I am in California, so he might be a bit of a commute for you. :) But one thing that you will learn on this forum is that there are plenty more like him out there! You are the customer, so if they judge you or make you uncomfortable, then you have the right to walk out and leave. You are in control! Definitely let them know about your fears, and what you feel like you can/can't handle. I suck at this, but if you don't tell them, they won't know! Good luck and let us know how it goes :)
 
Ok. Opinion please! So I went to the dentist. All my strength and courage to get out of my car and in the office.

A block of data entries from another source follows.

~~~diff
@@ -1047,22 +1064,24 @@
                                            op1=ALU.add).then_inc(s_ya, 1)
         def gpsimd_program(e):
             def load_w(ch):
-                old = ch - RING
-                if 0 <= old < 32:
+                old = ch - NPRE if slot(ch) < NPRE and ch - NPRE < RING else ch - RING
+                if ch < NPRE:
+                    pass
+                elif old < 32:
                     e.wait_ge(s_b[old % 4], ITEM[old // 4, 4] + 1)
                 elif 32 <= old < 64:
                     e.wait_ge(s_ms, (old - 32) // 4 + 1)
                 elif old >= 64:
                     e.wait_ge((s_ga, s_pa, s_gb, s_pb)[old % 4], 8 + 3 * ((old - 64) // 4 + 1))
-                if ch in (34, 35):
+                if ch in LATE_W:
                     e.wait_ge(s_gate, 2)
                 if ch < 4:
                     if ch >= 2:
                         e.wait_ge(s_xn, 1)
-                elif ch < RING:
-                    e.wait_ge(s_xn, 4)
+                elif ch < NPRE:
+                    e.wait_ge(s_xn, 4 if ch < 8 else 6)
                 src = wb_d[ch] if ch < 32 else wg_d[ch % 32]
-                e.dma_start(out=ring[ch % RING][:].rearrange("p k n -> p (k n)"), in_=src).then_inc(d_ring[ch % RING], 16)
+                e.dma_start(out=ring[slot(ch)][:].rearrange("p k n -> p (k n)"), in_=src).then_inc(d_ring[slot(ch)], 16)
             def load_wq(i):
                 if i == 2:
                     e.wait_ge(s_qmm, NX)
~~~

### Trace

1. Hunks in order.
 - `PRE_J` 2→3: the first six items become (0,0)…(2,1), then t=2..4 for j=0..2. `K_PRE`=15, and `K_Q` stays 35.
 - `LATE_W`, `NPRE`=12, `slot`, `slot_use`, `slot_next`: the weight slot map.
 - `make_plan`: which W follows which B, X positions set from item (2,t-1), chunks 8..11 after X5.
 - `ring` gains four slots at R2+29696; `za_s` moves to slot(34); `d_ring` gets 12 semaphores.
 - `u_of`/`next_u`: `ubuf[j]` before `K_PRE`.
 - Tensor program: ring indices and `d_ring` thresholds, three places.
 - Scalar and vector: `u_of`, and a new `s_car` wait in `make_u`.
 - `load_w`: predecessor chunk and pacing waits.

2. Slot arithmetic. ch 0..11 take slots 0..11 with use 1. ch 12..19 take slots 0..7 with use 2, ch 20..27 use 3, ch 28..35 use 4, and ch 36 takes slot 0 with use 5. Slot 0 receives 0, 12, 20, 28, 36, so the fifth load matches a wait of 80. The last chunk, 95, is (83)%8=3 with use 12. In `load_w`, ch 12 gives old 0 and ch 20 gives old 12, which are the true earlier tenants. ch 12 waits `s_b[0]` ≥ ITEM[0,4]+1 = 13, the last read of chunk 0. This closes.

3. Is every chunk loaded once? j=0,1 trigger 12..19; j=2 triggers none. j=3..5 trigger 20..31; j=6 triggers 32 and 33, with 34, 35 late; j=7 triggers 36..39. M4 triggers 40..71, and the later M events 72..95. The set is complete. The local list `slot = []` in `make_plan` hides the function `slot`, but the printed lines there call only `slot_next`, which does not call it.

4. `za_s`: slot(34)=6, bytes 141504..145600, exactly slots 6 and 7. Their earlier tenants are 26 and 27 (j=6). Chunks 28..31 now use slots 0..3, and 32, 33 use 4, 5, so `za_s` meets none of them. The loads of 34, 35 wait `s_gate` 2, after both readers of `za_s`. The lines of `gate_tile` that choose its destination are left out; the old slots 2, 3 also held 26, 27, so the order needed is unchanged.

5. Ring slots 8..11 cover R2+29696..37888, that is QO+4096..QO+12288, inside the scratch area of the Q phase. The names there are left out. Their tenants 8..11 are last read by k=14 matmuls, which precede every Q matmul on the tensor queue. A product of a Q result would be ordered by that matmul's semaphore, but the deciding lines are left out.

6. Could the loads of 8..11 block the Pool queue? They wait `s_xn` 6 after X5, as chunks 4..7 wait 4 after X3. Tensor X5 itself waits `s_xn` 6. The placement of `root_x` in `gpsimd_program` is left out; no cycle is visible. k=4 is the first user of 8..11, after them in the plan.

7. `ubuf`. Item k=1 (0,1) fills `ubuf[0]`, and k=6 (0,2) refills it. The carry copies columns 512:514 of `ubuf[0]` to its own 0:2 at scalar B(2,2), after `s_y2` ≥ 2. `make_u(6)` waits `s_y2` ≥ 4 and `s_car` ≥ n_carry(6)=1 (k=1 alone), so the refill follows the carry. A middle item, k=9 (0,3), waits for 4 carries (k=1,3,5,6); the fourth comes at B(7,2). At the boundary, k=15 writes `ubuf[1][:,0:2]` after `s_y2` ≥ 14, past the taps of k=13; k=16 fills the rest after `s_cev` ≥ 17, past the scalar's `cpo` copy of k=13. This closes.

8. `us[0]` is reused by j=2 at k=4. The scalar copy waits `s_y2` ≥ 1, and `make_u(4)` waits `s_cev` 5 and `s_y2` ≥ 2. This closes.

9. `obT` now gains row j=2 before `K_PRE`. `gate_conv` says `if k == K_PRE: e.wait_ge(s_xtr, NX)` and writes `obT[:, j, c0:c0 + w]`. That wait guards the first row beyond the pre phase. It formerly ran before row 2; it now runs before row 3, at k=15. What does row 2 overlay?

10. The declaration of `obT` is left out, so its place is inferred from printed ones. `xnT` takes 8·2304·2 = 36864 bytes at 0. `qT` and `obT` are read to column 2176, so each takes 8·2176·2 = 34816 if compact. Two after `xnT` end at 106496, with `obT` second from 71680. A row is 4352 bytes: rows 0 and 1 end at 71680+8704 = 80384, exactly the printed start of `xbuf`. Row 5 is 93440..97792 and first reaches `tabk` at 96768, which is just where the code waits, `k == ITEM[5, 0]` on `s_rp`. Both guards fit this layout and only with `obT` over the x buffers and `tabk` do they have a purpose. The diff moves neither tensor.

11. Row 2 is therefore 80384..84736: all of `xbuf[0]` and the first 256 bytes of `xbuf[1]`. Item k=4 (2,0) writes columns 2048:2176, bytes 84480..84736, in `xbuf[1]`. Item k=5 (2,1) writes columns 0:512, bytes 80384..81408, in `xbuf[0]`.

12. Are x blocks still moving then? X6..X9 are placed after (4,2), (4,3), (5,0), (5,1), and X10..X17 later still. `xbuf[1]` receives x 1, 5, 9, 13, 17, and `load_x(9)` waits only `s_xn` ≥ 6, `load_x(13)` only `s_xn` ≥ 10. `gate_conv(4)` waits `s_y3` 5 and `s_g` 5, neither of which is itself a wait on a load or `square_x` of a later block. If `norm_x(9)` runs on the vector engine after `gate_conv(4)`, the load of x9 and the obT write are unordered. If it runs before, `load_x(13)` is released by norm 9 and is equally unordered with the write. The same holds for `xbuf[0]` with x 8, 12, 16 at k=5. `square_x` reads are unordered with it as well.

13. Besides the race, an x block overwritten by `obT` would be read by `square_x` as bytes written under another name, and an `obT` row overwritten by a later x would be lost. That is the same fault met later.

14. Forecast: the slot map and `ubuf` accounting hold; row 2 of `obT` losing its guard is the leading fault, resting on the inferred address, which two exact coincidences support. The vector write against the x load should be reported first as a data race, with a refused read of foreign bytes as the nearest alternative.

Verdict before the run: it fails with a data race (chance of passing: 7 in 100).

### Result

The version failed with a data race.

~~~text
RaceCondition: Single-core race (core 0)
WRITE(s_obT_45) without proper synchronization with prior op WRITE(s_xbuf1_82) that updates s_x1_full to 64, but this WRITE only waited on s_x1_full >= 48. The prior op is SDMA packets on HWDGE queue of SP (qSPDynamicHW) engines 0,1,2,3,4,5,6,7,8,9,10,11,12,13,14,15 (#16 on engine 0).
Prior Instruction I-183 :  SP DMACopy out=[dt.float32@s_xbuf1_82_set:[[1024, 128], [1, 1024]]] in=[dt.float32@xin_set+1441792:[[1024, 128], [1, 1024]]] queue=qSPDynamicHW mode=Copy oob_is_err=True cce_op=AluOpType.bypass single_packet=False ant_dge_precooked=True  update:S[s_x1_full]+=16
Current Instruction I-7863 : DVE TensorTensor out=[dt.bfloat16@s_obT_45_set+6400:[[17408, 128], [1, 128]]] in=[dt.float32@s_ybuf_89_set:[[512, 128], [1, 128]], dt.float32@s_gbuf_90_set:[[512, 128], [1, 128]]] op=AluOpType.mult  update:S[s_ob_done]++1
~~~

So its first time there for me. The girl at the desk asked me if she could help me. I proceed to give her my name as I could hardly even speak. I said I have a 2:00 apt. She looks at computer and can not find my name! She says oh I'm just the hygentist please go around to the girl next to her and she could help me. So this girl says I don't see you on our schedule! I wrote the day and time down and believe you me with this phobia I have I would NOT make a mistake. In fact they had NO record of me calling at all. So I made another apt for 2 weeks from now. More torture waiting to see what the heck I'm in store for here. I worked early mornings to make up enough flex time just for this apt. So when I didn't use my flex time because I much rather use tomorrow on a Friday, I went back to work and searched my phone to see that I didn't dream this call to the dentist. I looked at all numbers I placed on my phone them looked up the web page the dentist has and he lists two different numbers to call to make apts. and YES one of the numbers was called from my phone to his office! I was being to doubt myself for a minute there and thought that my stress level so bad that I never called. The hygentist said well what is your apt for. I said I want a consult! And I am a dental phobic! She was like, yes I can see that! I told her I want to talk and possible an X-ray. She said well he will want to do an exam. I kindly told her that I don't want any hooks fishing around in my mouth and that I am very nervous as it has been a really long time for me since I've been to the dentist. Well she kinda gave me that look! Now mind you this dentist does oral sedation and that is what I need. Shouldn't they be used to people like me or am I really that bad??? He is suppose to be one of the best dentist in my area and offers sedation. Not many do. I'm so tired from zero sleep and I'm frustrated.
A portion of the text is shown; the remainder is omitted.